Simulating quantum transport with ultracold atoms and interaction effects

TL;DR

This paper extends ultracold atom simulations of quantum transport to multiple spin components, deriving a current formula, observing Fano resonances, and analyzing interaction effects on conductance in one-dimensional systems.

Contribution

It introduces a generalized scheme for simulating multi-spin quantum transport and derives a new current formula, also exploring interaction effects on conductance.

Findings

Fano resonance observed in two-spin conductance measurements.

Conductance vanishes with attractive interactions due to a spin gap.

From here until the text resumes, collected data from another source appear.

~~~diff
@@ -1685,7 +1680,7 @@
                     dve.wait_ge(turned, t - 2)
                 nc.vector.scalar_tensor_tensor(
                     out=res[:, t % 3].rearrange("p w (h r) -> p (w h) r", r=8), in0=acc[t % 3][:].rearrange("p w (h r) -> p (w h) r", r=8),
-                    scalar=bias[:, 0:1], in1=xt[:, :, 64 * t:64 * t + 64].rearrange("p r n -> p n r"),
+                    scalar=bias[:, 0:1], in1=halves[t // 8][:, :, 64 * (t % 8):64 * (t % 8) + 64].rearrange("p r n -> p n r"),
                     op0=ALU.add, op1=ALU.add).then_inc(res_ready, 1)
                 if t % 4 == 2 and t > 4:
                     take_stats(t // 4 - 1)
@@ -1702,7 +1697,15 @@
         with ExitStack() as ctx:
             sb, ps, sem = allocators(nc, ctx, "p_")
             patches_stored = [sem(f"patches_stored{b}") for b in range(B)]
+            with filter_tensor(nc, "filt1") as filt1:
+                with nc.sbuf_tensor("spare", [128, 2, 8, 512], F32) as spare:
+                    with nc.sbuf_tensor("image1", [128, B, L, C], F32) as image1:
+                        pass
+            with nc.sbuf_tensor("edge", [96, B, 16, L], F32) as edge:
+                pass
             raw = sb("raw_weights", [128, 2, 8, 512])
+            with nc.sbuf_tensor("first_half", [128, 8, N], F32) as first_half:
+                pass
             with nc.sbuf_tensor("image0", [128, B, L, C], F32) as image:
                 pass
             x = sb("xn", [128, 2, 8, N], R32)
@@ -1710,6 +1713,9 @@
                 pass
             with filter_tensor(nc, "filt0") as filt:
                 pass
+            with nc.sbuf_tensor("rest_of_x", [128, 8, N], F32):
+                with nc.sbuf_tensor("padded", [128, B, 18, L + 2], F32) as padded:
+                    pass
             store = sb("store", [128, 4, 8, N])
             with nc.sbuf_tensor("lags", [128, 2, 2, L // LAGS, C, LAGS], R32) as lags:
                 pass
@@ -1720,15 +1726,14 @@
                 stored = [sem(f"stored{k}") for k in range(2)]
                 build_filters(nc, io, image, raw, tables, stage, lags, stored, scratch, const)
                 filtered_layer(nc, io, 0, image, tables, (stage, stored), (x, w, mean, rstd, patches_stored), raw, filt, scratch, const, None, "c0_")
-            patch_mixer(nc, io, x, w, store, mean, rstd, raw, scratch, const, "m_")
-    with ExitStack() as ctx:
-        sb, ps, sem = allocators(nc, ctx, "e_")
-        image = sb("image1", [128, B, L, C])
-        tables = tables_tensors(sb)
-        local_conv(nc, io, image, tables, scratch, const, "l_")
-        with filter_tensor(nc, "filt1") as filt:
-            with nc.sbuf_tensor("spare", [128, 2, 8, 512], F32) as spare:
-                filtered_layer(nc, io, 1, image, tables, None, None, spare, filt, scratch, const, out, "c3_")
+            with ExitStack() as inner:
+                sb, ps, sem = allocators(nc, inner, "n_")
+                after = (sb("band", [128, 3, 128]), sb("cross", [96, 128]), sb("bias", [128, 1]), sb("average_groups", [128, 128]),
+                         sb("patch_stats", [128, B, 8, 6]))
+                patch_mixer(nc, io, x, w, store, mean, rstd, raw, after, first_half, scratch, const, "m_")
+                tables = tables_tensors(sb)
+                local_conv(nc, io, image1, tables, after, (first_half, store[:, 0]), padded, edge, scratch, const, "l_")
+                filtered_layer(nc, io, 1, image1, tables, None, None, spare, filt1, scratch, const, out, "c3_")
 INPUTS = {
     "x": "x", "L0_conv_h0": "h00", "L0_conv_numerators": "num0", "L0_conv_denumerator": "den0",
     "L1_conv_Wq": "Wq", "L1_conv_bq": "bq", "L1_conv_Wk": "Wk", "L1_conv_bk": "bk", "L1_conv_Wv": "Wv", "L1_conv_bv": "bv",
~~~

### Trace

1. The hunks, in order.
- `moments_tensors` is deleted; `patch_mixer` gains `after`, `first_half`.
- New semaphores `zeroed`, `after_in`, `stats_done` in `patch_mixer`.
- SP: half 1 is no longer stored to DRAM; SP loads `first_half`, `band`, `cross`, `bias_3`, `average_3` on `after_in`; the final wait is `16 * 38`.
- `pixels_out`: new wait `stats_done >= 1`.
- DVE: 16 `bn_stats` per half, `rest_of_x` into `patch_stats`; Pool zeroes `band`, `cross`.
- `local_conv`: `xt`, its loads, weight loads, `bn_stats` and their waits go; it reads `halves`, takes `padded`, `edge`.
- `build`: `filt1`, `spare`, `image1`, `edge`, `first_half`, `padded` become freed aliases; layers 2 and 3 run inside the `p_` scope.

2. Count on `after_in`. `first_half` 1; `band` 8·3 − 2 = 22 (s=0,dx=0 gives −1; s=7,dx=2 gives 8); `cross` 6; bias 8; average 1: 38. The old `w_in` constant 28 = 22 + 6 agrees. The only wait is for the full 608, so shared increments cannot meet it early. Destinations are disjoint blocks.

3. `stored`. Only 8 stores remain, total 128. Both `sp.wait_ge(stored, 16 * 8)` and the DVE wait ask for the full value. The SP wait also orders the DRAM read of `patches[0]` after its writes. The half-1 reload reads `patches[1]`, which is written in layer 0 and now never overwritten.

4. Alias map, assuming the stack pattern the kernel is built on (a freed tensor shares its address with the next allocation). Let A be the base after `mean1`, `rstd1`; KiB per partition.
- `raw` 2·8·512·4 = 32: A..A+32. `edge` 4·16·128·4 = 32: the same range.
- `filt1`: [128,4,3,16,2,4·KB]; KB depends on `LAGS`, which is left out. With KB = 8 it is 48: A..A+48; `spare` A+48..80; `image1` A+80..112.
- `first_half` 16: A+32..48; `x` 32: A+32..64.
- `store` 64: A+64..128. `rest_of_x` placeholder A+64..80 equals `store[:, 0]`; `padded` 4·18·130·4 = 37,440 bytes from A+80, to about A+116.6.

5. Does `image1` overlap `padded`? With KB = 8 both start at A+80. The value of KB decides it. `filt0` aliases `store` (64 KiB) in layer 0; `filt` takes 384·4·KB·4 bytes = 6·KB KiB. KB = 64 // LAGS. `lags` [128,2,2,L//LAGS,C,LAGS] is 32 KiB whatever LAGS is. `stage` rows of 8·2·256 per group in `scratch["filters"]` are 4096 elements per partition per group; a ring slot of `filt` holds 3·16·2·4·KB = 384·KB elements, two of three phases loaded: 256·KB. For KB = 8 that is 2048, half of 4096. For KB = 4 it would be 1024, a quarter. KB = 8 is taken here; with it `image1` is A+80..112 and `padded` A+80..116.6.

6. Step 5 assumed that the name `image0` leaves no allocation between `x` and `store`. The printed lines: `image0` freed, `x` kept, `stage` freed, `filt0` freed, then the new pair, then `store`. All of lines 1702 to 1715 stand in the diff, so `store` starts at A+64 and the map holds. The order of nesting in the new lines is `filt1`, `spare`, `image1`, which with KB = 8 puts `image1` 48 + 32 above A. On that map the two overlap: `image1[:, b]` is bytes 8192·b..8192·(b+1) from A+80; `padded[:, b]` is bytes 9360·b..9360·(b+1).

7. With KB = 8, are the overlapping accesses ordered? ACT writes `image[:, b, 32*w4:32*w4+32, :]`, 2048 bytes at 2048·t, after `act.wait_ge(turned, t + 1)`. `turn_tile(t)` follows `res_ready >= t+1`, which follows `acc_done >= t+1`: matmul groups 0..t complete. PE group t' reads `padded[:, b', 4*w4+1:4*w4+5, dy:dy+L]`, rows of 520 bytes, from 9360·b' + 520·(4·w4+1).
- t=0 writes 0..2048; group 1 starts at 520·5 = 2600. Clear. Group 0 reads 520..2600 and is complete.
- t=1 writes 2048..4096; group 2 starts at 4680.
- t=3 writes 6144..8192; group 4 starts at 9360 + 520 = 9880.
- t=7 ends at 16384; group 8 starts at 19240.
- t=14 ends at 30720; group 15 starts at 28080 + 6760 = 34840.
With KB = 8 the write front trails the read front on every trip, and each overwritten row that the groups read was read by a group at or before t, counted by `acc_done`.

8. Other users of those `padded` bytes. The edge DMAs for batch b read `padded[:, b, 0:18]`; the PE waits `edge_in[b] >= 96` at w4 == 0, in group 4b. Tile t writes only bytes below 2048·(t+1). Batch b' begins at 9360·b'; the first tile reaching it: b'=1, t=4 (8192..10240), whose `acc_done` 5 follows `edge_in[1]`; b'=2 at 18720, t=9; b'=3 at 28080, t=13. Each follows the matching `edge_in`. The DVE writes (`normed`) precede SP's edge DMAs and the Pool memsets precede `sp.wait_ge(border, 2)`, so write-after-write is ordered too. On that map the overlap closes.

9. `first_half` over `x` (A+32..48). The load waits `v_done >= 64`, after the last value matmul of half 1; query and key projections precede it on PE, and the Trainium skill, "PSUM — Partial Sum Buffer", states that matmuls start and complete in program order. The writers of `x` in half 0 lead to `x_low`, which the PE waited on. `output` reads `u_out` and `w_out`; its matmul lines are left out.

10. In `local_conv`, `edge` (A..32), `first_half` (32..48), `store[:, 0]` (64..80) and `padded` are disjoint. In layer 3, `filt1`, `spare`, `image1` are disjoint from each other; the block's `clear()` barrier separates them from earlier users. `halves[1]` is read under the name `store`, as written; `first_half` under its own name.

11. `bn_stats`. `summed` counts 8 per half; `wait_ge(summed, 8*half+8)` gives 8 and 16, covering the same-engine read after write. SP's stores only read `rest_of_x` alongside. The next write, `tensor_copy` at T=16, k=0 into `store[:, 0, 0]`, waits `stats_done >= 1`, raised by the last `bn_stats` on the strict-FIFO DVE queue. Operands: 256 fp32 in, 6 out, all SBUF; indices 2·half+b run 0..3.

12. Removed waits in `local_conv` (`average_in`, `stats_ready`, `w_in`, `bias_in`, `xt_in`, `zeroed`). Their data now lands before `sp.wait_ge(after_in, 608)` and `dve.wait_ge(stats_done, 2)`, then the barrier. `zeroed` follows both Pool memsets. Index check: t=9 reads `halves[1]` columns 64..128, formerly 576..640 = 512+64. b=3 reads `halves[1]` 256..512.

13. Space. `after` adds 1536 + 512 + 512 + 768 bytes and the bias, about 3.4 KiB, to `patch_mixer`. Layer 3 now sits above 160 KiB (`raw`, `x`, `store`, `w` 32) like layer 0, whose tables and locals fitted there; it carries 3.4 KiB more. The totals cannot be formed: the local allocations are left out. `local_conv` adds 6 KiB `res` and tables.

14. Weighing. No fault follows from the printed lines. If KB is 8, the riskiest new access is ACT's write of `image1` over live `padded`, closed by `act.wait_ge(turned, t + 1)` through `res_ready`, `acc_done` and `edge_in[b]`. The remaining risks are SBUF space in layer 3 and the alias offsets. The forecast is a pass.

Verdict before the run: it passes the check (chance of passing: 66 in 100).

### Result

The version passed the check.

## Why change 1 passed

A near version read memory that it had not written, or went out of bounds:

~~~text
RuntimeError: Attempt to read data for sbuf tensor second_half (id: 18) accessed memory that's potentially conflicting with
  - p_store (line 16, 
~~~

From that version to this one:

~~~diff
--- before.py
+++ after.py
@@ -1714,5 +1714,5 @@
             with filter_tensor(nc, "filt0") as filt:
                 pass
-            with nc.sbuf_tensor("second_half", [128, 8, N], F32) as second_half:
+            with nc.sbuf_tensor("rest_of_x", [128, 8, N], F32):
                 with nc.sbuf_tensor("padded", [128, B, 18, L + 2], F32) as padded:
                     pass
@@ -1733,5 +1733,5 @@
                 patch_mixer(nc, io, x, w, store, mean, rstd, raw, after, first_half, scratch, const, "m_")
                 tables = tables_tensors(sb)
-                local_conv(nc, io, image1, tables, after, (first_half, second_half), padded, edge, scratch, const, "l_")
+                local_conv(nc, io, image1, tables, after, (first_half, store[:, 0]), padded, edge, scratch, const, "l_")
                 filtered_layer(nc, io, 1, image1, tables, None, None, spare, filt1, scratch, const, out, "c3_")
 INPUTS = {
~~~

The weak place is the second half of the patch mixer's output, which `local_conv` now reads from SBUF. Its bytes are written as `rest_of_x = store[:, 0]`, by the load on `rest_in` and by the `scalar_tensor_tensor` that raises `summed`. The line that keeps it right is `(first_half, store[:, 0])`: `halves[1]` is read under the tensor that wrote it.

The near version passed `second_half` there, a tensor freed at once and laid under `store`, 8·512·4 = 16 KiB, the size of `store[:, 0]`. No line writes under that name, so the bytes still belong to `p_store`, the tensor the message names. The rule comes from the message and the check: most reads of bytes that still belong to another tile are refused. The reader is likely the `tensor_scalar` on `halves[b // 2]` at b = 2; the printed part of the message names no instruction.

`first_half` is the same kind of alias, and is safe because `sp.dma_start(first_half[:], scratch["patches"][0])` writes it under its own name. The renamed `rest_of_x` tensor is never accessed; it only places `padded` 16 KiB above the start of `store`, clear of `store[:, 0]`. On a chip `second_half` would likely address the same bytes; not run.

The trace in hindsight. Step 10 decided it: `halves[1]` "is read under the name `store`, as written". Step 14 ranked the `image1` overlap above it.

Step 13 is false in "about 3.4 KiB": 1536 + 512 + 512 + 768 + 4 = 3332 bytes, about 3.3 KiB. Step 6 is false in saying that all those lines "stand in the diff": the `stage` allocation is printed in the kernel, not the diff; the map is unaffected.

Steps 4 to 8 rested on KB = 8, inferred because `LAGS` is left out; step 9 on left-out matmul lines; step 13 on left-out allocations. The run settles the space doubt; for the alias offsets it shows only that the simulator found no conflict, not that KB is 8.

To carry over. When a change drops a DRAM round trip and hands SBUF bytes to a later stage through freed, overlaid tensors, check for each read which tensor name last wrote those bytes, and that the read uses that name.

Conductance is enhanced for repulsive interactions following a power law.

Abstract

Quantum transport can be simulated with ultracold atoms by employing spin superpositions of fermions interacting with spin-dependent potentials. Here we first extend this scheme to an arbitrary number of spin components so as to allow simulating transport through a multiterminal quantum dot and derive a current formula in terms of a spin rotation matrix and potential phase shifts. We then show that a Fano resonance manifests itself in measuring a linear conductance at zero temperature in the case of two spin components. We also study how a weak interparticle interaction in bulk affects quantum transport in one dimension with the bosonization and renormalization techniques. In particular, we find that the conductance vanishes for an attractive interaction due to a bulk spin gap, while it is enhanced for a repulsive interaction by a power law with lowering the temperature or the chemical potential difference.